Apel naukowców. Chcą śledztwa ws. pochodzenia koronawirusa
Międzynarodowa grupa specjalistów na łamach prestiżowego periodyku "Science" nawołuje do zbadania pochodzenia odpowiedzialnego za epidemię koronawirusa SARS-CoV-2. Jak piszą, nadal pozostają do wyjaśnienia obie możliwości - przeskok ze zwierząt na ludzi oraz ucieczka z laboratorium.
Zdaniem badaczy (pochodzących z USA, Kanady, Szwajcarii i Wielkiej Brytanii) obie teorie nt. koronawirusa - "przypadkowego uwolnienia z laboratorium oraz zoonotycznego przeskoku" - pozostają możliwe. Dodają, że potrzeba dalszych badań w sprawie pochodzenia SARS-CoV-2.
ZOBACZ: Korea Południowa. Firma twierdziła, że jogurt zwalcza koronawirusa. Sprawę bada policja
"Wiedza o tym, jak COVID-19 powstał, jest istotna dla opracowania globalnych strategii zmniejszania ryzyka przyszłych wybuchów epidemii" - podkreślają eksperci. Zwracają przy tym uwagę na opracowany wspólnie przez WHO i Chiny raport na temat pochodzenia wirusa.
Eksperci międzynarodowej misji zorganizowanej pod egidą WHO badali od 14 stycznia do 9 lutego w Wuhanie, gdzie wykryto pierwsze przypadki zakażenia nowym wirusem, przyczyny wybuchu pandemii. Najbardziej prawdopodobna hipoteza, jaką sfomułowali członkowie misji, to przejście wirusa z rezerwuaru naturalnego, poprzez zwierzęcego nosiciela pośredniego, na człowieka; źródłem zakażenia mogło też być pośrednio mrożone mięso.
Rekomendacje badaczy
W raporcie zamieszczono rekomendacje dotyczące kontynuowanie badań nad genezą pandemii w oparciu o najbardziej prawdopodobne scenariusze dotyczące pojawienia się koronawirusa u ludzi.
ZOBACZ: Wirus SARS-CoV-2 może ewoluować, aby uniknąć szczepionek i przeciwciał
Pod koniec marca dyrektor generalny Światowej Organizacji Zdrowia (WHO) Tedros Adhanom Ghebreyesus powiedział, że należy przeprowadzić nowe dochodzenie ws. hipotezy o ucieczce koronawirusa z laboratorium. Raport misji ekspertów badających genezę wirusa uznał taką ewentualność za mało prawdopodobną. Tedros skrytykował też Chiny za nieudostępnienie wystarczających danych na temat początku pandemii członkom tego zespołu.

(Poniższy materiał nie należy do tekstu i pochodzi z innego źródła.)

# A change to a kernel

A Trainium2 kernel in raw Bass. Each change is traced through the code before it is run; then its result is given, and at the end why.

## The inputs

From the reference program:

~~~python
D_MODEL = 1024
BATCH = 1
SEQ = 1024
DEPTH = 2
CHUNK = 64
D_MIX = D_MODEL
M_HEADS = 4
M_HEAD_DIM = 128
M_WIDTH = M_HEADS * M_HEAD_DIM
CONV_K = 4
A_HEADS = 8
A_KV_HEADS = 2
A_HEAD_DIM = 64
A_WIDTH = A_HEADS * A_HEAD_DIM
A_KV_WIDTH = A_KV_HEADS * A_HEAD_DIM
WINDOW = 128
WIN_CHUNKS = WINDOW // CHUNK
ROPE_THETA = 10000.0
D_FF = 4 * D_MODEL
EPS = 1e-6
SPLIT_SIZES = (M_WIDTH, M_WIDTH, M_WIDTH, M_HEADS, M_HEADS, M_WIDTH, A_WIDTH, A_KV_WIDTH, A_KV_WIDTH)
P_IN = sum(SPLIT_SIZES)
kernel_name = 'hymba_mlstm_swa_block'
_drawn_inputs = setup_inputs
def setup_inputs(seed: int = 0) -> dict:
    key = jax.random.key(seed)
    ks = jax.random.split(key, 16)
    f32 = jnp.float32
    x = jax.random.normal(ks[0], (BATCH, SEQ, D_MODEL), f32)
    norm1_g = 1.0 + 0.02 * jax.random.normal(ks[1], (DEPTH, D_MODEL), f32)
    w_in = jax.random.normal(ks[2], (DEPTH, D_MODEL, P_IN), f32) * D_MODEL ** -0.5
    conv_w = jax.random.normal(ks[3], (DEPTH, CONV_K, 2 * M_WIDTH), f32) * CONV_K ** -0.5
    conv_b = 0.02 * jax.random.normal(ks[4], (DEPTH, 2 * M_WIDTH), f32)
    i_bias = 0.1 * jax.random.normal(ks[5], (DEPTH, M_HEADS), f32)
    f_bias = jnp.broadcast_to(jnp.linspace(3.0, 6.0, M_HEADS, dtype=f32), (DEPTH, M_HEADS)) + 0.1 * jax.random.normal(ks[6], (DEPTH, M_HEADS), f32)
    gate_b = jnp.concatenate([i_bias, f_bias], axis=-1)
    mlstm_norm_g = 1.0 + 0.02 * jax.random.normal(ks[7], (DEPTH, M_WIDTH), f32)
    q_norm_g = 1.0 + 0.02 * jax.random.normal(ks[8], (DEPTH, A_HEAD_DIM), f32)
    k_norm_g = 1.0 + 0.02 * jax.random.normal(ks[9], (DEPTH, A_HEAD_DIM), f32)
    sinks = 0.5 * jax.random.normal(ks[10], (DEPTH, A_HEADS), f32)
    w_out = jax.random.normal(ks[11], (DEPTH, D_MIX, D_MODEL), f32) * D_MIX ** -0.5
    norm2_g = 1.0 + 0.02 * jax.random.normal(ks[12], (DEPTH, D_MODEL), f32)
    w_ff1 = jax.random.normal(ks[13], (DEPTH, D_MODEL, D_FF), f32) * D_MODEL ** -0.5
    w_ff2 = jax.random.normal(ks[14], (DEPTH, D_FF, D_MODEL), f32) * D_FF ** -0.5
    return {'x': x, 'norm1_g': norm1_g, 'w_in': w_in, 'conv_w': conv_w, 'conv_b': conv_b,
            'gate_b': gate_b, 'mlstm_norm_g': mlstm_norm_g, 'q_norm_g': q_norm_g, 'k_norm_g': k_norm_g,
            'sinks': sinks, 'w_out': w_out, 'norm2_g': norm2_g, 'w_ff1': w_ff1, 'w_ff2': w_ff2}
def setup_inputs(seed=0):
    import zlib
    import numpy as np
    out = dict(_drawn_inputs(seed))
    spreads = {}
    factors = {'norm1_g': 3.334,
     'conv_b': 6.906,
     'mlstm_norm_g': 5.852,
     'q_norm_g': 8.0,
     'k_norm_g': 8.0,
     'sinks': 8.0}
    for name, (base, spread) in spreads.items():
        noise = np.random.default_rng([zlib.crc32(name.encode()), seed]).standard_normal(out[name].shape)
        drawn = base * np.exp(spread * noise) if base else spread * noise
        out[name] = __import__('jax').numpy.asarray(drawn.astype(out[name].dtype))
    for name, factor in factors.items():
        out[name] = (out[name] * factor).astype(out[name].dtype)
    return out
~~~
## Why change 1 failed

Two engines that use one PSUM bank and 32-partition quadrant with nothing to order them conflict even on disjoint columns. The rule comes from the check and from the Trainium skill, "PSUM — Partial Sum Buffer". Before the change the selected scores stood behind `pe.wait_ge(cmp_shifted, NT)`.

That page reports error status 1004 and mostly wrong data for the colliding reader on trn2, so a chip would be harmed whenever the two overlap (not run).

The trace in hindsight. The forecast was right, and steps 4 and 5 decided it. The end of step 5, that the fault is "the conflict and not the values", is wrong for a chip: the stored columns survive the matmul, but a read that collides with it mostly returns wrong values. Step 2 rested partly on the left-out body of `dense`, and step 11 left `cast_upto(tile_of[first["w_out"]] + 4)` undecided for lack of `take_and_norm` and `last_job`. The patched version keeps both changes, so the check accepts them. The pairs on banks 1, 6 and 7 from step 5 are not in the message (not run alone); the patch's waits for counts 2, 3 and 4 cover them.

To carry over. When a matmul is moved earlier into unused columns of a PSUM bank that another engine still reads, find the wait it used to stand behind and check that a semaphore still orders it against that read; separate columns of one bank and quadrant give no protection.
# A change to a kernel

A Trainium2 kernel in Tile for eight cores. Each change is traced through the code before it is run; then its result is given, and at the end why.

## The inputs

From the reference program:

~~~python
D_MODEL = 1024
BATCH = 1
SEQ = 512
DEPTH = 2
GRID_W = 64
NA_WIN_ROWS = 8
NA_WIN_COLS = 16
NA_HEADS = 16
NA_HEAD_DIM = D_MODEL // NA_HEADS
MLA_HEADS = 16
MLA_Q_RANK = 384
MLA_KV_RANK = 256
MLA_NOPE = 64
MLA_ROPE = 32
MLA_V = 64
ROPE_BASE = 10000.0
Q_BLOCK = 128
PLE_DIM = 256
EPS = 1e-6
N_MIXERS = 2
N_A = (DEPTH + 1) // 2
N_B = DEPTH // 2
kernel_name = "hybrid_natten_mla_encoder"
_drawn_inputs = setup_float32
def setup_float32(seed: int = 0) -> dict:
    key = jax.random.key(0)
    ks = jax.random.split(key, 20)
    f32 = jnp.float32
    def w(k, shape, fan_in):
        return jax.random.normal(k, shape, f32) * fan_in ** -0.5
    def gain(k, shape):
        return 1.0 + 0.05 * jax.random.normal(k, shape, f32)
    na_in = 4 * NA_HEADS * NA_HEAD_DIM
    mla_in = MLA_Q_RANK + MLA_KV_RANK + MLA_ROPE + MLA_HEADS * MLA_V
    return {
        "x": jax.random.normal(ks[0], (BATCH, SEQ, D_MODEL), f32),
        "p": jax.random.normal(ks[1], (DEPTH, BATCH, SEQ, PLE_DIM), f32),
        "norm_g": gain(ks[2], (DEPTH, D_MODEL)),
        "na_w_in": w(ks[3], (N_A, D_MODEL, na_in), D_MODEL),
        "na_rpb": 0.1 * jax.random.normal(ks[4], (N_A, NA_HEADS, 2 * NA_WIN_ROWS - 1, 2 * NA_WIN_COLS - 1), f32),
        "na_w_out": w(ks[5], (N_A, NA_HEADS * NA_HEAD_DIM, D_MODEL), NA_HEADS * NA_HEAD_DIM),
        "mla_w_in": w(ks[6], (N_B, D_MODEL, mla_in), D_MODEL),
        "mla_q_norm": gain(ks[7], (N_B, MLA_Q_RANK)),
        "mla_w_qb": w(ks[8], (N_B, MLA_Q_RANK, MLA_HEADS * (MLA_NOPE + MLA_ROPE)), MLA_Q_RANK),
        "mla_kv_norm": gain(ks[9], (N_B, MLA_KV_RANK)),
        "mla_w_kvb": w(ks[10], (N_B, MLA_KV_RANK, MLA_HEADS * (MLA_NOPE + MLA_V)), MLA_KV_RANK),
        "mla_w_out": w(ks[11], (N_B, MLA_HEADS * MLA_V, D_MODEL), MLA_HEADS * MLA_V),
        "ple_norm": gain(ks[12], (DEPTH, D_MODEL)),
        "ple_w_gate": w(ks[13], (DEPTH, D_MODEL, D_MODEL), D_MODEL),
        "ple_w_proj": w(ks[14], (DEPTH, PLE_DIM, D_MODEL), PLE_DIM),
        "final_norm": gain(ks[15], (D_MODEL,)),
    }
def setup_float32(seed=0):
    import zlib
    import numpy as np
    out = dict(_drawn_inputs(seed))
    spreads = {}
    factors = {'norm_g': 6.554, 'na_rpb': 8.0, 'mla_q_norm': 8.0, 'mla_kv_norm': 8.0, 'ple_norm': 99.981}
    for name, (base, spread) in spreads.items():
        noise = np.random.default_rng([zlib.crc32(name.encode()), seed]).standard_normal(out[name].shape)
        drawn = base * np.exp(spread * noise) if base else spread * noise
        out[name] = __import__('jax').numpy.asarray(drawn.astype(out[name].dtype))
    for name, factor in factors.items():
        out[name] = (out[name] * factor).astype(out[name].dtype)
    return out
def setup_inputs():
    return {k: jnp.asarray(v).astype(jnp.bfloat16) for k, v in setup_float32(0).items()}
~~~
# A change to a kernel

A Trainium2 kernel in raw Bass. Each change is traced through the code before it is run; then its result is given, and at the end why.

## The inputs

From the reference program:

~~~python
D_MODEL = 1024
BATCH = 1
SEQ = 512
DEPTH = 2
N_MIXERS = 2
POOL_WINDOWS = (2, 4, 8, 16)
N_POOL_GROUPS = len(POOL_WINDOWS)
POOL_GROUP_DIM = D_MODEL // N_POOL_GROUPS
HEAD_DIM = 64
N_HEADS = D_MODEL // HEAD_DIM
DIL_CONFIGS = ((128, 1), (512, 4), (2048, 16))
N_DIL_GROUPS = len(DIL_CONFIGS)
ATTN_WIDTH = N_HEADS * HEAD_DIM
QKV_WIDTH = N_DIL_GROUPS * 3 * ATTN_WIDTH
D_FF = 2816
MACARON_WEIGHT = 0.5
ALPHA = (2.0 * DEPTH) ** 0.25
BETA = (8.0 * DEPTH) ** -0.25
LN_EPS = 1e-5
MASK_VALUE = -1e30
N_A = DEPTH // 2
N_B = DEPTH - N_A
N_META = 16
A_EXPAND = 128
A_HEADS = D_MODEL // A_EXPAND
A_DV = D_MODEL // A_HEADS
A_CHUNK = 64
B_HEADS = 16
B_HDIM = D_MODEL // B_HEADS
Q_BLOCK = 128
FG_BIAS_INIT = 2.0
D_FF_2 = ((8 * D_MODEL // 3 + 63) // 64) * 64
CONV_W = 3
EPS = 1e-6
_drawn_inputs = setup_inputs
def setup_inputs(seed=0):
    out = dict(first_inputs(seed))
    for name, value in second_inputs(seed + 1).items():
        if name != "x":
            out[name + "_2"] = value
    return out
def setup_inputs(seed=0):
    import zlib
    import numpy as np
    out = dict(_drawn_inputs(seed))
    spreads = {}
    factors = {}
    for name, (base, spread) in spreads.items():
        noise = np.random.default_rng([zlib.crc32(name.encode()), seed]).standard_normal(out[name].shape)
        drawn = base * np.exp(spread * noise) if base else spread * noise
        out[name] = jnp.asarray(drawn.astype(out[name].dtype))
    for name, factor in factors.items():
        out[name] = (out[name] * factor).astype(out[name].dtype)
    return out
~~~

Z kolei Unia Europejska uznała raport misji za "pierwszy krok w dobrą stronę", zastrzegła jednak w komunikacie, że "konieczne będzie przeprowadzenie dodatkowych śledztw" i ustalenie, w jaki sposób "wirus utorował sobie drogę do człowieka".
Natomiast administracja prezydenta USA Joe Bidena wydała oświadczenie wyrażające "głębokie zaniepokojenie" śledztwem i domagała się od Pekinu podjęcia pełnej współpracy z WHO i wyjaśnienia genezy pandemii (ponieważ Chiny odmówiły dostarczenia zespołowi WHO danych o pierwszych przypadkach wykrytych w Wuhanie).
"Trudny i ważny temat"
"Jako naukowcy z odpowiednią wiedzą zgadzamy się z dyrektorem generalnym WHO, Stanami Zjednoczonymi, 13 innymi krajami oraz Unią Europejską, że większa jasność odnośnie pochodzenia tej pandemii jest potrzebna i możliwa do uzyskania" - deklarują specjaliści na łamach "Science".
Nawołują do przeprowadzenia śledztwa, które będzie "przejrzyste, obiektywne, oparte na danych, uwzględniające szerokie spektrum wiedzy, poddane niezależnemu nadzorowi i odpowiedzialnie zarządzane".
"W czasie niefortunnych antyazjatyckich sentymentów obecnych w niektórych krajach, zauważamy, że na początku pandemii to chińscy lekarze, naukowcy, dziennikarze i obywatele dzielili się ze światem kluczowymi informacjami na temat rozprzestrzeniania się wirusa - często płacąc wysoką osobistą cenę. Powinniśmy się wykazać taką samą determinacją w promowaniu pozbawionego emocji, opartego na nauce dyskursu na ten trudny i ważny temat" - podsumowują naukowcy.